Ayer sábado 26 de abril, se estrenó en la Cinemateca Distrital de Bogotá -días después de haberse proyectado en el Teatro Matacandelas de Medellín- el largo documental Estudio de reflejos, del realizador colombiano Juan Soto, culminación hasta el momento, de una obra de trazos personales que se sostiene en la memoria y el archivo, en el cine y la fotografía, en la mirada.
Conocí a Juan Soto como producto de un feliz malentendido.
Hace un poco más de tres años, recibí un mensaje suyo en el que me invitaba a
una proyección, en Mapa Teatro, de su trabajo de grado en la EICTV de San
Antonio de los Baños, Cuba.
Aunque es Juan quien sufre de dos enfermedades de los ojos, nigtasmus
y extravismos, yo fui quien leyó mal. Donde decía: “si no va, ya otra vez nos
conoceremos” yo leí “si no va esta vez, ya no nos conoceremos”. Me llamó la
atención el atrevimiento y la vehemencia de la amenaza y fui a ver de qué se
trataba.
Estudio de reflejos. |
Se trataba de 19º Sur
65º Oeste, a la vez un documental familiar y un diario de viaje, y el punto
inicial de una saga de películas en las que Juan Soto ha venido trazando un
mapa de correspondencias y vínculos, donde lo personal se proyecta en lo
social, en el marco del cine como lenguaje y posibilidad.
Trastornado por lo que, en 19º Sur 65º Oeste, y tomando en préstamo el título de una película
de Rithy Panh, me pareció “una imagen faltante”, una prohibición de origen,
busqué a Juan días después. Fue el comienzo de una amistad en la que sus
películas, y las películas de otros, han sido importantes, sin ser lo más
importante.
Después vendrían Nieve
y Oslo 2012, dos nuevos documentales
de Juan Soto que me confirmaron que en su cine reverbera el presentimiento, la
inminencia de una revelación que no se produce, que es tal como Borges definía
el hecho estético. Es un cine, el de Juan, que tira una red en el ancho mar de
las probabilidades, y deja al espectador a su suerte, obligándolo a participar
activamente, con la misma determinación y vehemencia del autor.
Estudio de reflejos
es el primer largo de Soto, pero en él sobrevuelan los impulsos y las claves
estilísticas de sus cortos. Otra vez el archivo de imágenes, acumuladas en
distintos formatos, que vienen en auxilio de una identidad fracturada, para
certificar, pese a todo, su unidad. Otra vez los viajes, los aviones, los
carros, los vidrios, las ventanas, las vacaciones, los caminos abiertos, los
veranos. ¿Son estos los trozos del espejo roto, por cuyo significado se
pregunta Juan, citando a Bergman, en el epígrafe?

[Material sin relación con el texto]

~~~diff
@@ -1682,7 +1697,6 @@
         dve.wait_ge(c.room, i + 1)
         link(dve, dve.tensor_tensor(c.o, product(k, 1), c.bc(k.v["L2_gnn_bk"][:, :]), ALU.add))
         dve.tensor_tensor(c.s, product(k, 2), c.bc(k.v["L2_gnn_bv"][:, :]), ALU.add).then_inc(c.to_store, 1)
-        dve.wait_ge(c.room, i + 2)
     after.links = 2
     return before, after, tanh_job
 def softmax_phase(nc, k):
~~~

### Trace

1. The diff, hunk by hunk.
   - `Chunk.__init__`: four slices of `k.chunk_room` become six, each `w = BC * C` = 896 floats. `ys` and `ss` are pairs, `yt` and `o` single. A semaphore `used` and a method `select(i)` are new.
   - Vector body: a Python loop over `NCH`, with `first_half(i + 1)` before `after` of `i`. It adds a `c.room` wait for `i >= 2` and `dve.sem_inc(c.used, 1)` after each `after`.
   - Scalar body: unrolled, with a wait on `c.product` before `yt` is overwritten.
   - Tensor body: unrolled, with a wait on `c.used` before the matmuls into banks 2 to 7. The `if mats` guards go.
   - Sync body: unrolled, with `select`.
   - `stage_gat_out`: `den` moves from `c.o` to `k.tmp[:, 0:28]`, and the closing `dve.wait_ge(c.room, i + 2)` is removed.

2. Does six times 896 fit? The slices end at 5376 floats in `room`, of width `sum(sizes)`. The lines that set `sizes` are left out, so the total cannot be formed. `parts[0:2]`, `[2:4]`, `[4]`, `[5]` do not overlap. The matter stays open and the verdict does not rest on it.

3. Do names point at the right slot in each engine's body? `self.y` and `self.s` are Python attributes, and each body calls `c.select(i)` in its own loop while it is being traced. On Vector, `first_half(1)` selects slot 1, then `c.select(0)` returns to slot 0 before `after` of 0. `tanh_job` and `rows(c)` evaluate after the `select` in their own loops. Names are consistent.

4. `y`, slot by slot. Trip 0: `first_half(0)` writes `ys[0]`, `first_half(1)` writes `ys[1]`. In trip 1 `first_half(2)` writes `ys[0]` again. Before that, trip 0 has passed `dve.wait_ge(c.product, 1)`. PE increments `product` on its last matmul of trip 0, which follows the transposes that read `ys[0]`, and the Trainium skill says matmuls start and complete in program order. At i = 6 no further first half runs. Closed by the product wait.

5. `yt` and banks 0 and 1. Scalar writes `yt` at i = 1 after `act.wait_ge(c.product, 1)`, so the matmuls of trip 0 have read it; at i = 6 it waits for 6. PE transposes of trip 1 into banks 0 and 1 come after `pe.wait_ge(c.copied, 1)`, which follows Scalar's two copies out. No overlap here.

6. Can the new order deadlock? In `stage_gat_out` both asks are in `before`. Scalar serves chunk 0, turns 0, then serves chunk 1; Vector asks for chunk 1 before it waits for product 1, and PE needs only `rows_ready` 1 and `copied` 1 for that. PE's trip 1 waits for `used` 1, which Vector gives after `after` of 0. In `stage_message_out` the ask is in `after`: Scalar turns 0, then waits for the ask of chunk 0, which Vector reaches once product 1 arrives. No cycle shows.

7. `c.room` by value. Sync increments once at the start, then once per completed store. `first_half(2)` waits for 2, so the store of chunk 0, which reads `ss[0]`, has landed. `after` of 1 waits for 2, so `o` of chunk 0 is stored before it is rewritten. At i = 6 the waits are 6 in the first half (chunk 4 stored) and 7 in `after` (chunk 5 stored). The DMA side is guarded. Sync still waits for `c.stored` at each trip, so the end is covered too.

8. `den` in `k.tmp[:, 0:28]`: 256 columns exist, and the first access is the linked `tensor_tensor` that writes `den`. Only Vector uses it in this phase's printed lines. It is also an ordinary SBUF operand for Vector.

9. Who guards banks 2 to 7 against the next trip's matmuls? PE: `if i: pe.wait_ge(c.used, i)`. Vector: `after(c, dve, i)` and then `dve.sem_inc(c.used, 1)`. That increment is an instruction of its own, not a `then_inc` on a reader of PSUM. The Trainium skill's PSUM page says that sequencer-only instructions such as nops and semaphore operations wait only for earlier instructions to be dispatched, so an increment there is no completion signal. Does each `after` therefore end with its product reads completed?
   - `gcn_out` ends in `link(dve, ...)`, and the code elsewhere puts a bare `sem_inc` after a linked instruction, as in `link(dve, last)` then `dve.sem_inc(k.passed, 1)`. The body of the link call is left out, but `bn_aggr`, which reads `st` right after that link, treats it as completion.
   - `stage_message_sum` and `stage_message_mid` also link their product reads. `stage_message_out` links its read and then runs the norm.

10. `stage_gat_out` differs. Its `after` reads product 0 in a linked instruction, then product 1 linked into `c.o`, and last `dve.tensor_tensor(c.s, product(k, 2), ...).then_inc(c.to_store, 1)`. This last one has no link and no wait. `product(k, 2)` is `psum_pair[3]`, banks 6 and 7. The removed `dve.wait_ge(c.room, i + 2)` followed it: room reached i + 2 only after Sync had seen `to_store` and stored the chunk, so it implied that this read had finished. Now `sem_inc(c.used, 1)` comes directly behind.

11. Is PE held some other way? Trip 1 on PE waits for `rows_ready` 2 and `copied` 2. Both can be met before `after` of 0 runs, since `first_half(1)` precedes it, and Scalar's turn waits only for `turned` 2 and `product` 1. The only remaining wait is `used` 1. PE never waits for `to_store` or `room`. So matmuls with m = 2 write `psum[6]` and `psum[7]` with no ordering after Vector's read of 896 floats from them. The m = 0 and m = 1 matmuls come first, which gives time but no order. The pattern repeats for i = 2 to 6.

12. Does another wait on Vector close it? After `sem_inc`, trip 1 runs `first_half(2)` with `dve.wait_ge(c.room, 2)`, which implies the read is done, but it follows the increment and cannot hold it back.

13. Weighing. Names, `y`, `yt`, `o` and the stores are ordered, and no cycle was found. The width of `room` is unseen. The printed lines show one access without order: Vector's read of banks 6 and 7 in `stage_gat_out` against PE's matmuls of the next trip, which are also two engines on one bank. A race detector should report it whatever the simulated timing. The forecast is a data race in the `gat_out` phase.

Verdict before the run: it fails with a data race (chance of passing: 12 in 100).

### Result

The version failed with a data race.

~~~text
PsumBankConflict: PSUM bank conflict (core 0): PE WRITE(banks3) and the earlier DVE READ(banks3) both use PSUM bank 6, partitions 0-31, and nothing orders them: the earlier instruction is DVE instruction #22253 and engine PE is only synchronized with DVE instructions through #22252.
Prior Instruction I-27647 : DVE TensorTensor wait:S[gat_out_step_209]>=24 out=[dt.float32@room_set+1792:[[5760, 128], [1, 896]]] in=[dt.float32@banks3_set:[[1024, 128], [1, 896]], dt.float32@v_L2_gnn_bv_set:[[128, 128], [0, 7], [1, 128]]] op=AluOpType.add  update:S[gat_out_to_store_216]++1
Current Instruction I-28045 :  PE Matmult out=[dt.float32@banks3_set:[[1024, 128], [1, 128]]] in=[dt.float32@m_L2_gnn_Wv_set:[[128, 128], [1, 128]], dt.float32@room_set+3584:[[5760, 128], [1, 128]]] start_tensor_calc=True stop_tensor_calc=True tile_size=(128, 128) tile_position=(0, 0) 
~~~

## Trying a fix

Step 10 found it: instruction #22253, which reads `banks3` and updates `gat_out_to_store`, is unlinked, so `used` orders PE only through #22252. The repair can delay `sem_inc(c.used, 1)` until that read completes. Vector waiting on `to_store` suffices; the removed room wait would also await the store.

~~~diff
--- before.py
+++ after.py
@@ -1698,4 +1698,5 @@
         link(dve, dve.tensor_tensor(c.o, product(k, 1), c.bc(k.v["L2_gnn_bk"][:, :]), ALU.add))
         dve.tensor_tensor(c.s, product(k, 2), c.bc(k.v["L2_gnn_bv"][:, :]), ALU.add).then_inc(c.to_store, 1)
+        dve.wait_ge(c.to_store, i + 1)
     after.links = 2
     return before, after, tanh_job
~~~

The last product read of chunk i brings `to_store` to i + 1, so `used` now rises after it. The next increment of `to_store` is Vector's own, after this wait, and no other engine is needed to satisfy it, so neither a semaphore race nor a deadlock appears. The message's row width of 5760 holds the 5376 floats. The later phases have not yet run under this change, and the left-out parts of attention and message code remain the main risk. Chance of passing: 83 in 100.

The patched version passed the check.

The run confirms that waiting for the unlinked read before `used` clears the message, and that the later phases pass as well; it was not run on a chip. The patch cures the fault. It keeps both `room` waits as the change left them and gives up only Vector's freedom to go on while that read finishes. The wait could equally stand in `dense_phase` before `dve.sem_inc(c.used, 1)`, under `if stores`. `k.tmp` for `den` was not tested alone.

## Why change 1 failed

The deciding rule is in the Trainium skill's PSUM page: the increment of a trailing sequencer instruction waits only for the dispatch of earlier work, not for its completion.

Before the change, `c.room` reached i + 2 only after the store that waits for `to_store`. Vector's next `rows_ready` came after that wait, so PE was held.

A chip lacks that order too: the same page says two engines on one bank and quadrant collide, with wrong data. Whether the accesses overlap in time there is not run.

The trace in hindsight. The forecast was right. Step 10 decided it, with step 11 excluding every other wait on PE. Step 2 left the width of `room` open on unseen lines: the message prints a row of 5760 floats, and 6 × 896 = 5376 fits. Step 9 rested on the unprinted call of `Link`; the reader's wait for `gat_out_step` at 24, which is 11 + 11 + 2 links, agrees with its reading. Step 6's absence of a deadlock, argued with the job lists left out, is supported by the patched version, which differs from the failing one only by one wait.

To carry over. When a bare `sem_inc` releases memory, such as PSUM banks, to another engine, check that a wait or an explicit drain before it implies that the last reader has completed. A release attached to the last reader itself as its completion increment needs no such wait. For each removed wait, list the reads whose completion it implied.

La obra entera de este joven realizador y dentro de ella Estudio de reflejos, conforma lo que me
atrevo a inscribir en la tradición de las bildungsromane,
las novelas de formación. Es decir, aquella imaginación narrativa que en el
siglo diecinueve adquirió forma y entidad mostrando a personajes adolescentes
en el doloroso camino de hacerse adultos. Las experiencias sentimentales e
intelectuales, los requiebros del corazón o las contrariedades de la amistad,
el afecto, en fin, iban definiendo al héroe y dotándolo de un carácter, es
decir de un destino.
Pero la narrativa de Juan Soto es demasiado pudorosa para
hablar directamente de emociones. Así que estas son diferidas, borroneadas en un
aprendizaje de la mirada. Lo que se forma, lo que se educa, es precisamente
esta mirada sobre el mundo. Y es el cine, son las cámaras, es la fotografía
estática o en movimiento, nítida o difusa, lo que da acceso, lo que media.
Por eso el cine de Juan Soto es un cine cinéfilo, por eso es
un cine absoluta e intraicionablemente moderno. En el siglo diecinueve se confió en la metáfora de la novela
como espejo que reflejaba el mundo social. Pero la novela, probablemente, esté
en crisis, y el cine es su reemplazo en la tarea infinita de recomponer los
trozos de ese espejo fragmentado que es lo real. Esa confianza de Juan en el
cine es, no solo conmovedora y digna de nuestra atención, sino una permanente
inspiración para quien quiere ver en ella el camino posible hacia un cine íntimo
pero no autista, libre pero riguroso, suyo pero de todos.